L’ancienne ministre de la Culture et députée de Moselle, Aurélie Filippetti, provoque quelques remous dans la sphère socialiste lorraine. Si elle n’est pas seule à jouer les frondeuses dans les rangs roses, nombreux sont les socialistes locaux qui cherchent à s’en démarquer autant que possible.
Dominique Gros

Dominique Gros, maire de Metz : « Lorsqu’on est dans une majorité, on la suit » (© DR)

En Lorraine, où les échecs aux dernières élections européennes et municipales des socialistes ont été cuisants, les divisions médiatisées au sein du parti commencent à irriter quelques édiles. L’abstention de l’ex-ministre et d’Hervé Féron, député-maire de Tomblaine, lors du vote du volet recettes du budget 2015, et leur rapprochement avec Laurent Kalinowski, député-maire de Forbach et Paola Zanetti, députée de Moselle, ont provoqué un regain de tension. Ainsi, Michel Liebgott, député-maire de Fameck, tance-t-il vertement l’élue quant à son absence de ligne politique et émet de sérieuses critiques à l’encontre de son manifeste « besoin de publicité ». Dominique Gros, maire de Metz où Aurélie Filippetti dispose d’un siège au conseil municipal, estime que « lorsqu’on est dans une majorité, on la suit » (source : Républicain Lorrain). Jean-Pierre Liouville, secrétaire de la fédération du Parti Socialiste de Moselle, se demande, pour sa part, si la frondeuse a encore sa place au sein du parti. Dans un communiqué du PS mosellan, la fédération précise que « si un parlementaire a, par nature, des comptes à rendre à ses électeurs, il en doit également aux militants qui l’ont désigné pour porter les couleurs et les valeurs de ce Parti ». La Mosellane Aurélie Filippetti et le Meurthe-et-Mosellan Hervé Féron paraissent donc bien isolés.
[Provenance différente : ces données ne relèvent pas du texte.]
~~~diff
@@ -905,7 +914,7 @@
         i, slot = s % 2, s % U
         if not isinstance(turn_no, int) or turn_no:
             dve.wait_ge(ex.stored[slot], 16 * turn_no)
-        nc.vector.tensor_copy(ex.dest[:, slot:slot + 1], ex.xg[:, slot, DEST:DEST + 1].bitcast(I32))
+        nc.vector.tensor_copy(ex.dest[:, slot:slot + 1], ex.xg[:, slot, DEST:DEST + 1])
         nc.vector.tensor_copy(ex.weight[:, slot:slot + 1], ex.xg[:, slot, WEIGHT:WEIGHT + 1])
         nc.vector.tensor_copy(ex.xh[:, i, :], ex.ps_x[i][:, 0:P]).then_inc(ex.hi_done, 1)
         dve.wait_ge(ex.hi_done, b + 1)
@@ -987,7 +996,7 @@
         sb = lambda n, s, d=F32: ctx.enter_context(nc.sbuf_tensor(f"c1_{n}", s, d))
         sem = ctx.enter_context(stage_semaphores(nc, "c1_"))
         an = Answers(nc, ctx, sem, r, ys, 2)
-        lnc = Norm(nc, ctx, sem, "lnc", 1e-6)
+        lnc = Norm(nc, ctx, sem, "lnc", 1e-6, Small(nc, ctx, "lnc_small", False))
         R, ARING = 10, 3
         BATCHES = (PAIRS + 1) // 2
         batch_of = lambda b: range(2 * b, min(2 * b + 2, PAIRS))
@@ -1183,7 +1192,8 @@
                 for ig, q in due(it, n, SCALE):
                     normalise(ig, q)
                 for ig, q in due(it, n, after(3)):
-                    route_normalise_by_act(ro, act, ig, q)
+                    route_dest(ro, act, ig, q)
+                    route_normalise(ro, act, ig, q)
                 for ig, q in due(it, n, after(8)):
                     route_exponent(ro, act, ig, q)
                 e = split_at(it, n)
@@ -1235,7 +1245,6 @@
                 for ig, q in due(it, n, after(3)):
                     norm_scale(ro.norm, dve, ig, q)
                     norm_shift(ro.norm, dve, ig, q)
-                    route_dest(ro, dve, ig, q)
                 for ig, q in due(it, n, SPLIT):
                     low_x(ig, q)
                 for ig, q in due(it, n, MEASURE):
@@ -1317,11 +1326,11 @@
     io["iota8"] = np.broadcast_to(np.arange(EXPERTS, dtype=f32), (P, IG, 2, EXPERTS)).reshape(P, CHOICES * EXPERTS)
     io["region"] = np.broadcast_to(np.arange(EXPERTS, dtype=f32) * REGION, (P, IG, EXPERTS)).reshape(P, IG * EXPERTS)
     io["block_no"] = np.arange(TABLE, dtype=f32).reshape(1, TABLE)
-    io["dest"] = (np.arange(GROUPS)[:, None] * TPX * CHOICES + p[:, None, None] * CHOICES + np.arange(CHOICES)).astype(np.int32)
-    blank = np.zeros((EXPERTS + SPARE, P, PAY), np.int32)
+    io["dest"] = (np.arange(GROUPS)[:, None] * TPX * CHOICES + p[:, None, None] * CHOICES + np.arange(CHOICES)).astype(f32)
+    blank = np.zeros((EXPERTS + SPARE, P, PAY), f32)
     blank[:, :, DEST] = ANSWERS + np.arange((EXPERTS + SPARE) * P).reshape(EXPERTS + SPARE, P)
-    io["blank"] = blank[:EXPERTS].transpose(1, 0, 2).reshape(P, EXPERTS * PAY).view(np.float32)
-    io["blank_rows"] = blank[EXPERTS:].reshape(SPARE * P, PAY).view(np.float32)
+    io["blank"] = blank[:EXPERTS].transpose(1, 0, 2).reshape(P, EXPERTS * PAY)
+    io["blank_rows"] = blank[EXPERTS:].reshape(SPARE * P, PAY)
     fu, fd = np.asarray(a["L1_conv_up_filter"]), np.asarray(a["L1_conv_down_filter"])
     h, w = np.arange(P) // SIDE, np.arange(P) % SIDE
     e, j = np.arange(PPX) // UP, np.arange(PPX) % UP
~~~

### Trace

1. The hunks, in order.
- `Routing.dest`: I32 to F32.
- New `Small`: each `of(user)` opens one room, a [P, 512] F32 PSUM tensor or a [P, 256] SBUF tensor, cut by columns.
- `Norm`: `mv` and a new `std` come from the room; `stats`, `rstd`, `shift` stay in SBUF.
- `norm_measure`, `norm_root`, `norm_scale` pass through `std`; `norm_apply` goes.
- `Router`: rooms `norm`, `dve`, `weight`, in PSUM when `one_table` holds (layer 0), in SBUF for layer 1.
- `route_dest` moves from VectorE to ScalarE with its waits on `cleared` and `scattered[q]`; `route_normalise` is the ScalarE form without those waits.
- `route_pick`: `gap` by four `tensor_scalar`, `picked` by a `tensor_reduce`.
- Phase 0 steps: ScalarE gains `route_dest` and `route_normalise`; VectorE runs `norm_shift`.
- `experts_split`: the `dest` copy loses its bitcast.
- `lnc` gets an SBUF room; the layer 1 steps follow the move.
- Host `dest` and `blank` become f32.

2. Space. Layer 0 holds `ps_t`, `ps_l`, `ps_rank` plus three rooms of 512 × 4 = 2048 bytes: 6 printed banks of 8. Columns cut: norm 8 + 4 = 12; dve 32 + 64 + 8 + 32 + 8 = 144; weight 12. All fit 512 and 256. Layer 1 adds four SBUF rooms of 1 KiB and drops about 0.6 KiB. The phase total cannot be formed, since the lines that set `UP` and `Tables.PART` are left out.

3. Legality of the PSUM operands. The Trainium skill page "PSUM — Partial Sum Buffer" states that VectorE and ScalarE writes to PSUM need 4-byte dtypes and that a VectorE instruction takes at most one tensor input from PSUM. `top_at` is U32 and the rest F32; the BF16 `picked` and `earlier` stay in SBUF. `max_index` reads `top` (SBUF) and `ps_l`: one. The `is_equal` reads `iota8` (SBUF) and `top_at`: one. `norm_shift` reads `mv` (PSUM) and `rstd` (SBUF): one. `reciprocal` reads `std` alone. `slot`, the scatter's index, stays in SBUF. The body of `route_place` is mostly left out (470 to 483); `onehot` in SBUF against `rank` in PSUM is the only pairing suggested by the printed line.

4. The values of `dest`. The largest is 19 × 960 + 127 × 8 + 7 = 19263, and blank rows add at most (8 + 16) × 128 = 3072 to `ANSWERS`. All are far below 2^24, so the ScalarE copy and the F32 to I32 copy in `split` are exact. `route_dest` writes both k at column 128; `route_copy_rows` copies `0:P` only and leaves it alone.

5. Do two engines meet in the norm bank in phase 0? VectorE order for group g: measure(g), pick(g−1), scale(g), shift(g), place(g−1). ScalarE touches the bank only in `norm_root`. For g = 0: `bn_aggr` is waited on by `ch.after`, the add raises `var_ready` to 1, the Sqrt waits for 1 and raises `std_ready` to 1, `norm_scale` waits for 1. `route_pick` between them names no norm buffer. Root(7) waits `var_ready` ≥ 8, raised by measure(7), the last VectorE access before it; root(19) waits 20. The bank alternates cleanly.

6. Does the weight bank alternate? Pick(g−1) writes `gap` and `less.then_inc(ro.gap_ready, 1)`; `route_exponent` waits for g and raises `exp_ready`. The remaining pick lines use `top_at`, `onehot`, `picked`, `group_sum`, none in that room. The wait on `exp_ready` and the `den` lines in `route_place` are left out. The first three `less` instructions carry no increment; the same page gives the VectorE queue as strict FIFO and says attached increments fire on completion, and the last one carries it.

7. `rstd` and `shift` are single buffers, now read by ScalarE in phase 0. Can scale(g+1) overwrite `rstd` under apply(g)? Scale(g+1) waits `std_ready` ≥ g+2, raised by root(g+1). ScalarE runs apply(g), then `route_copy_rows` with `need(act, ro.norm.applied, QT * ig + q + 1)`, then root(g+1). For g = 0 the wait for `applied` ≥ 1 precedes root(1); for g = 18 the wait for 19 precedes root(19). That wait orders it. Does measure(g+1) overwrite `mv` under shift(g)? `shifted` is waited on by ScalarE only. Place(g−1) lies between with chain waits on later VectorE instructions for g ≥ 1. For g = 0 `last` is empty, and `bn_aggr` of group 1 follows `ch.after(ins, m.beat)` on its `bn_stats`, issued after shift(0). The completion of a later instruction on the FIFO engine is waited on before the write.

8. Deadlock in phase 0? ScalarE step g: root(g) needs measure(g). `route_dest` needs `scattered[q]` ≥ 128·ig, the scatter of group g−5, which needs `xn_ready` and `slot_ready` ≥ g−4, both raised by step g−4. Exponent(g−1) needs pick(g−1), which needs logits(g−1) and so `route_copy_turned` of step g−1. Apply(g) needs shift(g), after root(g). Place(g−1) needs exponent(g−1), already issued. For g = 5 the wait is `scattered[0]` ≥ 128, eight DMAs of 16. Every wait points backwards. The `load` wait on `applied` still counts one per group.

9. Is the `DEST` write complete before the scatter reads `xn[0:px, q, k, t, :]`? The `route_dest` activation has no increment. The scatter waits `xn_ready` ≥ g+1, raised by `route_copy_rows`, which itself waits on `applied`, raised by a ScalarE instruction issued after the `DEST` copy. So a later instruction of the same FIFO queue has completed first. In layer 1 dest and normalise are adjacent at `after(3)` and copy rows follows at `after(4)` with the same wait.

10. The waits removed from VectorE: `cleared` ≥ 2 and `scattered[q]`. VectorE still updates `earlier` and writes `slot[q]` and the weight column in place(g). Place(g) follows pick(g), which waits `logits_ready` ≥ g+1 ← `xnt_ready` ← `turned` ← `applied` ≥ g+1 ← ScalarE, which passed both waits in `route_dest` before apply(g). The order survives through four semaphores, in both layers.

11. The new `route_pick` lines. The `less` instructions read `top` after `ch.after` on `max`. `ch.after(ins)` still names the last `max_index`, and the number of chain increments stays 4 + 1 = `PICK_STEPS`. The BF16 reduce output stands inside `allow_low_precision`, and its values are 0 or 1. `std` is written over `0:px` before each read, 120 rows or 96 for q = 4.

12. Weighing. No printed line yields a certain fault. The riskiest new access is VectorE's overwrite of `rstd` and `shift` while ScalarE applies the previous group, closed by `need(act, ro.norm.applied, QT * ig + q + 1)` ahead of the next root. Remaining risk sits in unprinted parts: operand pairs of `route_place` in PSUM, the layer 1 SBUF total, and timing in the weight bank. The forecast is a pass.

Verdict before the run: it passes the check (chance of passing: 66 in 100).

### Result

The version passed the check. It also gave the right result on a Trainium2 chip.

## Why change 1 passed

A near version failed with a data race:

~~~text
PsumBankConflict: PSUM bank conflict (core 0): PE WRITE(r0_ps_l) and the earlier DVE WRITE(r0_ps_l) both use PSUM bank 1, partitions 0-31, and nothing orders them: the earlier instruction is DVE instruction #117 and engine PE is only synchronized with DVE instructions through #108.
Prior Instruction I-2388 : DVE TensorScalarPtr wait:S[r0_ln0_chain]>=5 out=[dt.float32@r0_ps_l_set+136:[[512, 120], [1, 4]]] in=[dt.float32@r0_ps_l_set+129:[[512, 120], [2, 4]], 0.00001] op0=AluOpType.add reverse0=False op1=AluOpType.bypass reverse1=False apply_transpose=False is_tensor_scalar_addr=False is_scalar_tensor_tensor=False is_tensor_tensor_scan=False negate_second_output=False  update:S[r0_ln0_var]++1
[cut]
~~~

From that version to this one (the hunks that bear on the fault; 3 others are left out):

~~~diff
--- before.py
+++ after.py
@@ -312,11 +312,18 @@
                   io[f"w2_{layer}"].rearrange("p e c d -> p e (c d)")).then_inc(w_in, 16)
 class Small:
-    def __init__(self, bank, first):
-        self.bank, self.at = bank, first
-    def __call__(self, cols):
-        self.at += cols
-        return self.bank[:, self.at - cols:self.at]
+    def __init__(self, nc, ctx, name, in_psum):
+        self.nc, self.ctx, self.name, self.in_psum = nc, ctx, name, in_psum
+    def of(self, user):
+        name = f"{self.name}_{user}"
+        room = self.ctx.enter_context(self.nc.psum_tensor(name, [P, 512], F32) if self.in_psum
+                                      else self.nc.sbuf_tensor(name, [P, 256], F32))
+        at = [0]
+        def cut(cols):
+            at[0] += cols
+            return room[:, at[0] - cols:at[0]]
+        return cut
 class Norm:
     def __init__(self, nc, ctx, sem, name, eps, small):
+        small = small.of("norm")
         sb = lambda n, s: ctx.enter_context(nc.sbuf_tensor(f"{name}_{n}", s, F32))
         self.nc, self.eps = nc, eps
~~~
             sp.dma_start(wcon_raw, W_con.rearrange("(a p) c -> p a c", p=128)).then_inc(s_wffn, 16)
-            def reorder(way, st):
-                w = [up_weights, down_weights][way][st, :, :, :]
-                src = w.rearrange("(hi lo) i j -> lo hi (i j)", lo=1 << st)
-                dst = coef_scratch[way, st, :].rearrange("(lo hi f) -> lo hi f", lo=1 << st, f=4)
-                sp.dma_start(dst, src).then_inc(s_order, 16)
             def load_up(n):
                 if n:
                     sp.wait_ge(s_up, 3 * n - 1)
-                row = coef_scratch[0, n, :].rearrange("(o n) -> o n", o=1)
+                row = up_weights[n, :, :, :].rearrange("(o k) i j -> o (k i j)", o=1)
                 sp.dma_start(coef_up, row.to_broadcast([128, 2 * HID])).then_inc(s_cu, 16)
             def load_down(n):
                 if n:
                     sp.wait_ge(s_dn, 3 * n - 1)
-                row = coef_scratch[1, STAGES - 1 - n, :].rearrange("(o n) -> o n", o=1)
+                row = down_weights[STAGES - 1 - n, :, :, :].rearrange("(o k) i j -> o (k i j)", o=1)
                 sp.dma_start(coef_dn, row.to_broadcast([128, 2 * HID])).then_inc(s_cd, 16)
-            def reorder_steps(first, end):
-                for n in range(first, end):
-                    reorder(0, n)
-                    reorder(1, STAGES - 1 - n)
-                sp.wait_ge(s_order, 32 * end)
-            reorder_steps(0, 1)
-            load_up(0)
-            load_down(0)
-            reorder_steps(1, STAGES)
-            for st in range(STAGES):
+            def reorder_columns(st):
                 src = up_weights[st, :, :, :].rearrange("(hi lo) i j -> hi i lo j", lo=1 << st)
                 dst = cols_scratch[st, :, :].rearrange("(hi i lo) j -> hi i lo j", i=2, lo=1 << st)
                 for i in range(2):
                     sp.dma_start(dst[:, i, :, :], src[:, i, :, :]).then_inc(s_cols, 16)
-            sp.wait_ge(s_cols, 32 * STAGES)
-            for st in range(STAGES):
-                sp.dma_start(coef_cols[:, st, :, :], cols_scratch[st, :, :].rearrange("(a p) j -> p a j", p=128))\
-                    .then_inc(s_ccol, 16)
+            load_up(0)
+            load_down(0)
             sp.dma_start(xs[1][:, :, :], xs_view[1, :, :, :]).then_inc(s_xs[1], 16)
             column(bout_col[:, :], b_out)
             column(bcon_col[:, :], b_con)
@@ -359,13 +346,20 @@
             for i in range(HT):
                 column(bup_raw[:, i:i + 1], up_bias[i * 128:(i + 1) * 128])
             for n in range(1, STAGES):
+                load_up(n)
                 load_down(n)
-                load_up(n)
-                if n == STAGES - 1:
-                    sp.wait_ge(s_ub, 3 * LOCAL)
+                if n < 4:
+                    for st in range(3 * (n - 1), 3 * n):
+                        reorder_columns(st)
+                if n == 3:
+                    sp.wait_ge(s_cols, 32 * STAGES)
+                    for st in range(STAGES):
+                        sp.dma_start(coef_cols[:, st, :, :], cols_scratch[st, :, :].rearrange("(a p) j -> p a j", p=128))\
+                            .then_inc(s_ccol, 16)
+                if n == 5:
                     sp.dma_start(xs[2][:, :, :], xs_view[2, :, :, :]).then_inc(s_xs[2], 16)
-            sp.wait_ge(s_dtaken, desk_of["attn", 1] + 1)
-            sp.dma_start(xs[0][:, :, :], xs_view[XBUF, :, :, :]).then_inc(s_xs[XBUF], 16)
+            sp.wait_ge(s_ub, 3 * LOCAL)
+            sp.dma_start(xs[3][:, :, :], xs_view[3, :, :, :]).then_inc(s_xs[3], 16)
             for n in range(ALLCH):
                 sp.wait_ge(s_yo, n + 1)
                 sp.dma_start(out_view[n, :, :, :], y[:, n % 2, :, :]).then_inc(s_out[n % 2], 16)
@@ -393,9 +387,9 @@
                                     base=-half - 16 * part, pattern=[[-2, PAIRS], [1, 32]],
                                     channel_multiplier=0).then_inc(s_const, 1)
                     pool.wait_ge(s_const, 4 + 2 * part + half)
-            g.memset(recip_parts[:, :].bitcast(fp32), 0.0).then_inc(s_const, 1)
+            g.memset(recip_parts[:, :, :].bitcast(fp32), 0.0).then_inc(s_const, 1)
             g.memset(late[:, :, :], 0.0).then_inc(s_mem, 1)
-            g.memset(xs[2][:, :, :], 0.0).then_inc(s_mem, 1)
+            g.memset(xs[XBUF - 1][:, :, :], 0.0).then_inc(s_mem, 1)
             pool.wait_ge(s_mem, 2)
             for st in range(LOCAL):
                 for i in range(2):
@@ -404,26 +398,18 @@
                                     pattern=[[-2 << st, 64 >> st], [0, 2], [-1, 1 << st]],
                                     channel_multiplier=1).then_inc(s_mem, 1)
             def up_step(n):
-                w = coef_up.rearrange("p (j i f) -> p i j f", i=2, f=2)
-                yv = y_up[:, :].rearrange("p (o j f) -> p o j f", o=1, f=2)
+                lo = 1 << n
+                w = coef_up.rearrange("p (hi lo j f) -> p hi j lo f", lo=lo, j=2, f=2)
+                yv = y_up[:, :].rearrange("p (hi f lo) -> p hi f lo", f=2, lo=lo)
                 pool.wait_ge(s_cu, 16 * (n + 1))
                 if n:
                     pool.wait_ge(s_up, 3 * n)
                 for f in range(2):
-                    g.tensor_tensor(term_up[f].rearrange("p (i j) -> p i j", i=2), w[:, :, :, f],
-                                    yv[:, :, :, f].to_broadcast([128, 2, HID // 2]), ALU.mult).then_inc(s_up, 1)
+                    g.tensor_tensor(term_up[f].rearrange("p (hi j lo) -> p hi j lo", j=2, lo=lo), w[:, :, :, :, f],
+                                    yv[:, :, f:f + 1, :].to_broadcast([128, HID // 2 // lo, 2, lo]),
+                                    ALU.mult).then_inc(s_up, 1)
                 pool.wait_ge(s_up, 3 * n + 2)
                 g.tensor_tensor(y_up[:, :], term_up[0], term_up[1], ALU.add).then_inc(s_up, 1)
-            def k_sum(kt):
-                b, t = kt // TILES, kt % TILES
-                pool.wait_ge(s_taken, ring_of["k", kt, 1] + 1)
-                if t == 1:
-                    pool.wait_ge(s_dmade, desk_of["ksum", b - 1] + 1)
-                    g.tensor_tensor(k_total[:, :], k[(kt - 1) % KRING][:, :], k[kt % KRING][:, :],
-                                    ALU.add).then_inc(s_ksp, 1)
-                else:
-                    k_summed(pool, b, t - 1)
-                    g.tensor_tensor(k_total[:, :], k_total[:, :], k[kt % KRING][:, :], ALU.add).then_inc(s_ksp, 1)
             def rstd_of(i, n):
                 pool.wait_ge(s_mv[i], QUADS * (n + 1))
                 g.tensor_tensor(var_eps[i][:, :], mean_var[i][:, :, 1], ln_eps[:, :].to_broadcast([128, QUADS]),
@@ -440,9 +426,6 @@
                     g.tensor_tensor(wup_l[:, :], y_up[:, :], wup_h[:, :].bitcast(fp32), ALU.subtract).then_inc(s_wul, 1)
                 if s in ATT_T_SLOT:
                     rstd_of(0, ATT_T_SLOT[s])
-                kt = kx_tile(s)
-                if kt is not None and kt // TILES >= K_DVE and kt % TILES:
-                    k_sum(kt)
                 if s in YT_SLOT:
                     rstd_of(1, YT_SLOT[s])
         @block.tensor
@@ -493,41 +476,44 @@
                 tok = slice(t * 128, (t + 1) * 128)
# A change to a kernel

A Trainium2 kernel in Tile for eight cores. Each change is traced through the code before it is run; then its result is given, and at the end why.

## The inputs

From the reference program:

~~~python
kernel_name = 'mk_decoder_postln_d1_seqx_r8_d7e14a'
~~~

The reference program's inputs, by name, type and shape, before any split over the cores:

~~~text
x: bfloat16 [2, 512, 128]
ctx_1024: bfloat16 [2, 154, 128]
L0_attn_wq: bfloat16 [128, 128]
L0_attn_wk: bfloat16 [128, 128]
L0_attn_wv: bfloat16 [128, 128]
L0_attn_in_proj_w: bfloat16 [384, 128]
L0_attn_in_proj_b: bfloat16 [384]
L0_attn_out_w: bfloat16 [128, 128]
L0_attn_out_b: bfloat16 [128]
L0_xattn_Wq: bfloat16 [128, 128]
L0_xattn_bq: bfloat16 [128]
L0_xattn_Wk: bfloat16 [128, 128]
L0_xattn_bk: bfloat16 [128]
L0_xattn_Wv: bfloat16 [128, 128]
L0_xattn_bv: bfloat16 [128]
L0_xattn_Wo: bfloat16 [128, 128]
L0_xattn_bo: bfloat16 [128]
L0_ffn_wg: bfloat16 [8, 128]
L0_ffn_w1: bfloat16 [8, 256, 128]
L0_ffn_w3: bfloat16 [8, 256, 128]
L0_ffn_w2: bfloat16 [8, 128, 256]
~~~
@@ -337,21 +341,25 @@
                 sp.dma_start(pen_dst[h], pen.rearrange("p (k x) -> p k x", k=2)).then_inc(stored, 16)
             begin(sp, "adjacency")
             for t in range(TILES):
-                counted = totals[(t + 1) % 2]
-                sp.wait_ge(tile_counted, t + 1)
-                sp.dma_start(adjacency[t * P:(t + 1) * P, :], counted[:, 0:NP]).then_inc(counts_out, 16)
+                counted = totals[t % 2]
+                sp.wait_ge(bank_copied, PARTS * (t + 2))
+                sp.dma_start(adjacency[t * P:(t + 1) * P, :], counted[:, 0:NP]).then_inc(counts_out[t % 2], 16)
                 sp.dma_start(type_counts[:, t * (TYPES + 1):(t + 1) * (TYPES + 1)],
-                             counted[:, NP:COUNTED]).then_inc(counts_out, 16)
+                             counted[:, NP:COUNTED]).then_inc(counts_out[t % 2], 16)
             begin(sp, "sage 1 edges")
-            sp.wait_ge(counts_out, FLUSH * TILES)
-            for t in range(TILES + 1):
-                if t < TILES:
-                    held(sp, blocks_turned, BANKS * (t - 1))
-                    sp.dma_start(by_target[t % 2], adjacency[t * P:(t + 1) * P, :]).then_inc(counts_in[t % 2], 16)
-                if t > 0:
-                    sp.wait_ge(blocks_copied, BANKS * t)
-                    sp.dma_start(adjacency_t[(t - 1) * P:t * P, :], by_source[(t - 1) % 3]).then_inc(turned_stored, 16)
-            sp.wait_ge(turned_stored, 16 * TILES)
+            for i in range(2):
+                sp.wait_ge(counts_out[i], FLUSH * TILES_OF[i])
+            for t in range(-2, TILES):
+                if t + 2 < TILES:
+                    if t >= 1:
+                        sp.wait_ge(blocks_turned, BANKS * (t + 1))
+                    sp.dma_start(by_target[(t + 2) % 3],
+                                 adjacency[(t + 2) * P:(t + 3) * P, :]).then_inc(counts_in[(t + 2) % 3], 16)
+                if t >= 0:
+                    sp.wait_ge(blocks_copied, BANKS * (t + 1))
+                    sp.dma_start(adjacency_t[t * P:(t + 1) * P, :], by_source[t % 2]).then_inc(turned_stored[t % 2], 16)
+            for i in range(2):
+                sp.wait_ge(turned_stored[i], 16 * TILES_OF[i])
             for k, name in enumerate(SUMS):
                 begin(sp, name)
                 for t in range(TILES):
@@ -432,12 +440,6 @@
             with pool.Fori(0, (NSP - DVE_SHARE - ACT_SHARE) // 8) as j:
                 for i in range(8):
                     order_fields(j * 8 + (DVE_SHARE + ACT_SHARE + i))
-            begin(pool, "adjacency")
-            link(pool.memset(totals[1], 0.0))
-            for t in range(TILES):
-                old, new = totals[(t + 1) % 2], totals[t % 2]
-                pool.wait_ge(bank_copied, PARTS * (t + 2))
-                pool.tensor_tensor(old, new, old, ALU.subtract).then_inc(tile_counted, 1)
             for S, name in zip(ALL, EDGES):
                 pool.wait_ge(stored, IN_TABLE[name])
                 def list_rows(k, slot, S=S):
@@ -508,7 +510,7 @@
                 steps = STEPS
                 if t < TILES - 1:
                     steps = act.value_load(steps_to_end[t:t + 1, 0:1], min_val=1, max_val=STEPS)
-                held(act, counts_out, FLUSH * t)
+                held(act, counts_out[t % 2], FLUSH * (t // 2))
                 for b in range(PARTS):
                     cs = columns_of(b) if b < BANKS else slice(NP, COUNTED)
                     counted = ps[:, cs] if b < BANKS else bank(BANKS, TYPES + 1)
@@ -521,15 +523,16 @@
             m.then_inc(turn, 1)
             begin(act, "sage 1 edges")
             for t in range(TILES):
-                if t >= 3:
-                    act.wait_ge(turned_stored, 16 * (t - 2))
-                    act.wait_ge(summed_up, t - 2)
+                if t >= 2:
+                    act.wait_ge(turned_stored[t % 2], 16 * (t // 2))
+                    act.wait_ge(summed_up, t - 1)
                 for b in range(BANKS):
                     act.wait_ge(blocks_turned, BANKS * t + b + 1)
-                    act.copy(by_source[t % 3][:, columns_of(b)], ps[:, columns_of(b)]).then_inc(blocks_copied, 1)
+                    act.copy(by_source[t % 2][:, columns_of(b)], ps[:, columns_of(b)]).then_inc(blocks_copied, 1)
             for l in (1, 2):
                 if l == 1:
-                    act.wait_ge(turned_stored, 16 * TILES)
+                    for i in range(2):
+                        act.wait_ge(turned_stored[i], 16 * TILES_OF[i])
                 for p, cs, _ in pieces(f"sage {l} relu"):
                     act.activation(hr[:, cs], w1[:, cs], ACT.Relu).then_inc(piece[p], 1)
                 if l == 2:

Ce d’autant plus qu’ils se sont de nouveau distingués de leurs confrères socialistes lorrains en s’abstenant tous deux de voter le 28 octobre en faveur du budget 2015 de la Sécurité sociale. Le maire de Tomblaine estime que ce budget ne correspond pas à une politique de gauche. La ministre démissionnaire quant à elle, répète à l’envi qu’elle n’a « de leçons à recevoir de personne » sauf de ses électeurs.